- _WHAT IS NEEDED_
Look through the records below and collect all lines that hold the string "takes".
#### GIVEN DATA ####
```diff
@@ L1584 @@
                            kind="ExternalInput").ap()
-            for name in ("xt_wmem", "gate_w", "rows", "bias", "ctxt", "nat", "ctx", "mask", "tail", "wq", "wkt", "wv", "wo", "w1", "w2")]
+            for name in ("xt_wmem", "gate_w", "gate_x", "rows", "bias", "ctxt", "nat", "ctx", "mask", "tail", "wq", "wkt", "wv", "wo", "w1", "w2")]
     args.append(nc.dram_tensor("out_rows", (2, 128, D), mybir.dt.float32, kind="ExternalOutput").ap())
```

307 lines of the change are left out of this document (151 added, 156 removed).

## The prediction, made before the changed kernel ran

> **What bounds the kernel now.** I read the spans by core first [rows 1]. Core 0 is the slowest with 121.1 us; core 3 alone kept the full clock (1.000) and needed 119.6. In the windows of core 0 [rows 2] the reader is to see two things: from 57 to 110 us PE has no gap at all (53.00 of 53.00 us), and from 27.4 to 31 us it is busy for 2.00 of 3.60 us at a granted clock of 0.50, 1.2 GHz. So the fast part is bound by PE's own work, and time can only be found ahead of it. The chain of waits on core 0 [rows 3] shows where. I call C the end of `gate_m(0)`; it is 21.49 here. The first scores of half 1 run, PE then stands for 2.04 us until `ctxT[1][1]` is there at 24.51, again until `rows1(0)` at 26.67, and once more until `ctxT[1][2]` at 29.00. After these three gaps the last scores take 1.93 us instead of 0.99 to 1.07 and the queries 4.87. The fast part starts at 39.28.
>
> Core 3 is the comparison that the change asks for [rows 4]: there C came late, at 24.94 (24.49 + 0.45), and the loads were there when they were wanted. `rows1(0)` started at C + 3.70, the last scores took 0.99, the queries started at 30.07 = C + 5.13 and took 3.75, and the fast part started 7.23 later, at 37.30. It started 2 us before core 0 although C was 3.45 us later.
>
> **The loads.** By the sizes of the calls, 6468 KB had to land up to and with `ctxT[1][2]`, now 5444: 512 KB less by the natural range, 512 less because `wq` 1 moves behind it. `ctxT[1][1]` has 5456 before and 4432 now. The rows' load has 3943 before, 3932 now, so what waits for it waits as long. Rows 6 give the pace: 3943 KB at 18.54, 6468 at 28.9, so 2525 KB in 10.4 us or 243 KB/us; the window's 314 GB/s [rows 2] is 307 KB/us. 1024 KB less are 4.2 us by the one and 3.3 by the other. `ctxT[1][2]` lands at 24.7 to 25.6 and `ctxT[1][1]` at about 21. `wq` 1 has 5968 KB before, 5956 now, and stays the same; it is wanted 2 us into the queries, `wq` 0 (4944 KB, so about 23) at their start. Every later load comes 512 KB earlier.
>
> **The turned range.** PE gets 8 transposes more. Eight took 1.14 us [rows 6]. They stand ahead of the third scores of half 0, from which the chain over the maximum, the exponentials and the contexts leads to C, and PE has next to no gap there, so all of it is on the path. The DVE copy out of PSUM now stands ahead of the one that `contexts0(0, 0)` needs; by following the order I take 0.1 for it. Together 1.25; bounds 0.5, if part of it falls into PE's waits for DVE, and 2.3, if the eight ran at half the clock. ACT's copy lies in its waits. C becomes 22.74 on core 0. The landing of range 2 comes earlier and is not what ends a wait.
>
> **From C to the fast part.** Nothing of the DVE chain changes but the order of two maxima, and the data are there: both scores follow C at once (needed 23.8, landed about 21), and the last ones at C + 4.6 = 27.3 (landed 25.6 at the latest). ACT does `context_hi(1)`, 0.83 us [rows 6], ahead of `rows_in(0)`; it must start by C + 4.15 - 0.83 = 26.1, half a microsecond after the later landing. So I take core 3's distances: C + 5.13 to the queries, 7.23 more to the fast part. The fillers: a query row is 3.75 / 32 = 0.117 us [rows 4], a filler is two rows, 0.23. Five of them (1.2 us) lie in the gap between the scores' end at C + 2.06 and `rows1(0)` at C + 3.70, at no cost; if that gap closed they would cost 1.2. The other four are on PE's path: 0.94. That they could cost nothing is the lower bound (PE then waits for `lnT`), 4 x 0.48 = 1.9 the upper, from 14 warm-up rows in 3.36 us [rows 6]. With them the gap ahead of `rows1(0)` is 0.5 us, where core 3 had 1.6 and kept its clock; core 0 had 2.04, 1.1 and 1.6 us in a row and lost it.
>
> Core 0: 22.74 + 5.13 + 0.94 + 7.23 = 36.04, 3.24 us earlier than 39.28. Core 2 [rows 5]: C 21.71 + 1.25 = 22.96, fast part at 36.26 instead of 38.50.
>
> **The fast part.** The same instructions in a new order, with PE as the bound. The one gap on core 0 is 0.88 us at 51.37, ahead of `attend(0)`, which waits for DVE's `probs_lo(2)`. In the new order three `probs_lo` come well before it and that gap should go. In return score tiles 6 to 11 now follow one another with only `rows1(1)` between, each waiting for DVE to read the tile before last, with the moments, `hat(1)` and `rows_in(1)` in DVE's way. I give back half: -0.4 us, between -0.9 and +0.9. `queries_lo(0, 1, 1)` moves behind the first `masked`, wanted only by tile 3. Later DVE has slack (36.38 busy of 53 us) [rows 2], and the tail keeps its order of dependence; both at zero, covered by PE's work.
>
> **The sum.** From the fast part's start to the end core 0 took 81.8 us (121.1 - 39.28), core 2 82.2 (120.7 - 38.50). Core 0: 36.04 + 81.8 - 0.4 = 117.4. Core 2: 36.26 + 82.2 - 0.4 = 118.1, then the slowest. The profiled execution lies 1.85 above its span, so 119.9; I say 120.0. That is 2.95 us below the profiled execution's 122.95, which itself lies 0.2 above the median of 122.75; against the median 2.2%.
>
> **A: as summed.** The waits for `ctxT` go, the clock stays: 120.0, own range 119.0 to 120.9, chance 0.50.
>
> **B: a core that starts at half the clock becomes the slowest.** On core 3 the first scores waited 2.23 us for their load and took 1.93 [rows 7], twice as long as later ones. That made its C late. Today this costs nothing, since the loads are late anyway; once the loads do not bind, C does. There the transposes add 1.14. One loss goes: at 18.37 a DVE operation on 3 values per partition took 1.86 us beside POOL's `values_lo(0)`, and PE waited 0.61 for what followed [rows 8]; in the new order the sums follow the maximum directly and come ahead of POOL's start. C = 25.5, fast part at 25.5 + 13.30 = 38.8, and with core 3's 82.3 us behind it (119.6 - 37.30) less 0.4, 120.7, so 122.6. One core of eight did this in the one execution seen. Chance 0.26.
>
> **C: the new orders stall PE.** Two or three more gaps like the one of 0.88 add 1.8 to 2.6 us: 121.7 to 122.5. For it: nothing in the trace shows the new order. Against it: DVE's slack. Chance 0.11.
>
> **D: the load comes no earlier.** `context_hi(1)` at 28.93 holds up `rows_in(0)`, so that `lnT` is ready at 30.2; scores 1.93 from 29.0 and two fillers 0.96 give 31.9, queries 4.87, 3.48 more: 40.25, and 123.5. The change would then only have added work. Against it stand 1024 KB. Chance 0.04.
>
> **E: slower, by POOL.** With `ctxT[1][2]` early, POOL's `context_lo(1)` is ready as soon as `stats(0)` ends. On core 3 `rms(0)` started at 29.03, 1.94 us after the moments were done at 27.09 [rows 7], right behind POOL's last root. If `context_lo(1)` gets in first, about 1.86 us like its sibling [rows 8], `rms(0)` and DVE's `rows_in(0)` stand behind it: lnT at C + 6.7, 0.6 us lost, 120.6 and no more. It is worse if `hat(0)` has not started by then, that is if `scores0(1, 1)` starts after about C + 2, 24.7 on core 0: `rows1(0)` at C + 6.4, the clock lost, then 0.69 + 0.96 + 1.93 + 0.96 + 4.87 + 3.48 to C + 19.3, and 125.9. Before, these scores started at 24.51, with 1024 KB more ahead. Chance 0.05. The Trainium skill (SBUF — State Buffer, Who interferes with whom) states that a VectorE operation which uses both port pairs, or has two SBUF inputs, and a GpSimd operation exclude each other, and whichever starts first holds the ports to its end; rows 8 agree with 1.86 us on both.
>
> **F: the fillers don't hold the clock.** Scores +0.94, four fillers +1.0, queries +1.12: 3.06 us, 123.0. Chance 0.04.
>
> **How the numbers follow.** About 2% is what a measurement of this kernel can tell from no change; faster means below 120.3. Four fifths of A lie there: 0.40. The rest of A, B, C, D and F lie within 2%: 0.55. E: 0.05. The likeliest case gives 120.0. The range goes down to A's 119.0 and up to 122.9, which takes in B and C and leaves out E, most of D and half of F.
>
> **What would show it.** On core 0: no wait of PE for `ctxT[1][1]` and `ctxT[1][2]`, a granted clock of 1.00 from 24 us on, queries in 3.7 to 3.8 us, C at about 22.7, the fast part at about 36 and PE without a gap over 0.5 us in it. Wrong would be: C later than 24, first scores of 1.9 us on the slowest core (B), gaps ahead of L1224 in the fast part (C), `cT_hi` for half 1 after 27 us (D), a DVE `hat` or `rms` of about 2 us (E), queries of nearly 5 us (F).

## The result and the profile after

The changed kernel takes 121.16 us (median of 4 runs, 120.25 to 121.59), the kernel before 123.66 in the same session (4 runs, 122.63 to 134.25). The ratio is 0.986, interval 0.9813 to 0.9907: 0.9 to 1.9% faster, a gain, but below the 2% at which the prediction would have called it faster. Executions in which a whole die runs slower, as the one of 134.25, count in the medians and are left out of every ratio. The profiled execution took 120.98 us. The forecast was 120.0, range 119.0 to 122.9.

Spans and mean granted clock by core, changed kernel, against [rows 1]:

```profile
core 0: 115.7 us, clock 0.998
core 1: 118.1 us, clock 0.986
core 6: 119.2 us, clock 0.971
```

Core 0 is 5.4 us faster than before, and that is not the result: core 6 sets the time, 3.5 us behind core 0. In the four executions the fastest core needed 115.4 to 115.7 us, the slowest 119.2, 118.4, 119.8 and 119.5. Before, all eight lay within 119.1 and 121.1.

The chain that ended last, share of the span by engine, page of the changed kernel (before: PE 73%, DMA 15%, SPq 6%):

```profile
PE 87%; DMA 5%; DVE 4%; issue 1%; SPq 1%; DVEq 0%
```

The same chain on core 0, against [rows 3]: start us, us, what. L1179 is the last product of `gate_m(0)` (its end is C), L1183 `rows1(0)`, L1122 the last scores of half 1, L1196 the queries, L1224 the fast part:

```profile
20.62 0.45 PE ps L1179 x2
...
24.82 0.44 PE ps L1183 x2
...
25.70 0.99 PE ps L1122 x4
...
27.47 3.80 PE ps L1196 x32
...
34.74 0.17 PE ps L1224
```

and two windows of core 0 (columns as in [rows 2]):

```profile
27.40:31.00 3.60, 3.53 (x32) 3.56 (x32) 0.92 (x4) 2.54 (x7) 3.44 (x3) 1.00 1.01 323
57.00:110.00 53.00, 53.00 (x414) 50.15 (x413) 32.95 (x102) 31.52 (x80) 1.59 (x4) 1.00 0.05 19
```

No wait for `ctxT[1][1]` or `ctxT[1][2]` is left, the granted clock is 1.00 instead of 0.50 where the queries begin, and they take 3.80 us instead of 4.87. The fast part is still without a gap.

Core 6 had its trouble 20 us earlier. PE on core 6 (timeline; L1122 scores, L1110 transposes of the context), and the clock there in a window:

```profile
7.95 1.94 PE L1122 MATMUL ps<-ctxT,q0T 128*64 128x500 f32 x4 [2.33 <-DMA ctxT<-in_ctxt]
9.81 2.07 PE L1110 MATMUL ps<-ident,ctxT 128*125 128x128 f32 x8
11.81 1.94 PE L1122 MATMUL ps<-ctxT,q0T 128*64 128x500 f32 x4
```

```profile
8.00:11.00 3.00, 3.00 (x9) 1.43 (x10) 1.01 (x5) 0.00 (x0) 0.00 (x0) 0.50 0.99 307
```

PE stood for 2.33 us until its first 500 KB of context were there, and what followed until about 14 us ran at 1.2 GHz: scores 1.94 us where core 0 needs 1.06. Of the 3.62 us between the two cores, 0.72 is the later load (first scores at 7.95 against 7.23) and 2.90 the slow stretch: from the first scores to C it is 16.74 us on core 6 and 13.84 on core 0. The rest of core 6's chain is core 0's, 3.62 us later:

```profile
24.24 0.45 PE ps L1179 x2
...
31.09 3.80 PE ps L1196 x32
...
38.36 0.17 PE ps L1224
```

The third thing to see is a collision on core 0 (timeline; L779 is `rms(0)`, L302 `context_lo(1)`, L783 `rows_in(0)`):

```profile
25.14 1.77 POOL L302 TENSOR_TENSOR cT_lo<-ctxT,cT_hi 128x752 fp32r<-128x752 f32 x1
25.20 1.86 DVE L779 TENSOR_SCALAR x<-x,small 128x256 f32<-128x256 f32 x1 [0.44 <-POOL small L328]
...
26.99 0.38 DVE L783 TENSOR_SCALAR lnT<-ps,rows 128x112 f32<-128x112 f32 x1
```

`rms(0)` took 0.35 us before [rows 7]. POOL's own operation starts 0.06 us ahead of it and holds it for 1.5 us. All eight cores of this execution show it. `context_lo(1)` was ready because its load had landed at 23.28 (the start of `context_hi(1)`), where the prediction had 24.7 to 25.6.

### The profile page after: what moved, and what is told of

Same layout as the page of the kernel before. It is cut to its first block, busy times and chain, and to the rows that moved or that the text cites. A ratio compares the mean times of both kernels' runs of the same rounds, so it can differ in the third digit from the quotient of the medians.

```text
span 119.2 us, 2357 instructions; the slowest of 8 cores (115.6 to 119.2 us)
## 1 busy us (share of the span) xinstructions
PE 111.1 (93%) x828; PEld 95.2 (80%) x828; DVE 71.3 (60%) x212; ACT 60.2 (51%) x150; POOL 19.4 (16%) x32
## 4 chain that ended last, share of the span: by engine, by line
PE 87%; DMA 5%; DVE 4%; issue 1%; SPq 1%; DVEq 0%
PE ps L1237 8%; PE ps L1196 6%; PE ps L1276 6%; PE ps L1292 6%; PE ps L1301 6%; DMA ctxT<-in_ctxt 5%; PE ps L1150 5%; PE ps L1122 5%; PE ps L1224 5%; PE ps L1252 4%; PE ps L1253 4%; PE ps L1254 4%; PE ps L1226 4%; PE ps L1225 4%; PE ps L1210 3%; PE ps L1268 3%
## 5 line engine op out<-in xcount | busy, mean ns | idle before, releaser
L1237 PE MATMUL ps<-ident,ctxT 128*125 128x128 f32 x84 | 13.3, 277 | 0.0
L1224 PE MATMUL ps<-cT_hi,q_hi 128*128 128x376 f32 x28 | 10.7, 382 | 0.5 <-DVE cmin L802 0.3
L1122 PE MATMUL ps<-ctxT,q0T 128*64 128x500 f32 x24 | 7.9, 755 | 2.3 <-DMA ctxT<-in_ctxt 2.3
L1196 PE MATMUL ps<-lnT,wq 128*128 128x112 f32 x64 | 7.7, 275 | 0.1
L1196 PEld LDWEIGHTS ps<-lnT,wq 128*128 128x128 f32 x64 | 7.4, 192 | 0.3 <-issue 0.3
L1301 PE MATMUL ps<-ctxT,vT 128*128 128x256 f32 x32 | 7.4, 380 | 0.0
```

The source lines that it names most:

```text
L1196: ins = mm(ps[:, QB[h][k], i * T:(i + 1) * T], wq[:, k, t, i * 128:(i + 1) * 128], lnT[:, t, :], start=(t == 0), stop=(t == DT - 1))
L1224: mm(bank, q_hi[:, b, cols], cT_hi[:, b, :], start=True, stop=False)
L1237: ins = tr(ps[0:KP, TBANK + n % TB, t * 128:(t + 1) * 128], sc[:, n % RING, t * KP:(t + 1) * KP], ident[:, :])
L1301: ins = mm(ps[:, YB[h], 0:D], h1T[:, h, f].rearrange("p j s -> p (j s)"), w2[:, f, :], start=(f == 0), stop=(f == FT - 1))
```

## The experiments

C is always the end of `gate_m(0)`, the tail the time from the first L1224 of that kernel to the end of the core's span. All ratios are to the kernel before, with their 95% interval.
####
- _EXPECTED ANSWER_
> **How the numbers follow.** About 2% is what a measurement of this kernel can tell from no change; faster means below 120.3. Four fifths of A lie there: 0.40. The rest of A, B, C, D and F lie within 2%: 0.55. E: 0.05. The likeliest case gives 120.0. The range goes down to A's 119.0 and up to 122.9, which takes in B and C and leaves out E, most of D and half of F.
The changed kernel takes 121.16 us (median of 4 runs, 120.25 to 121.59), the kernel before 123.66 in the same session (4 runs, 122.63 to 134.25). The ratio is 0.986, interval 0.9813 to 0.9907: 0.9 to 1.9% faster, a gain, but below the 2% at which the prediction would have called it faster. Executions in which a whole die runs slower, as the one of 134.25, count in the medians and are left out of every ratio. The profiled execution took 120.98 us. The forecast was 120.0, range 119.0 to 122.9.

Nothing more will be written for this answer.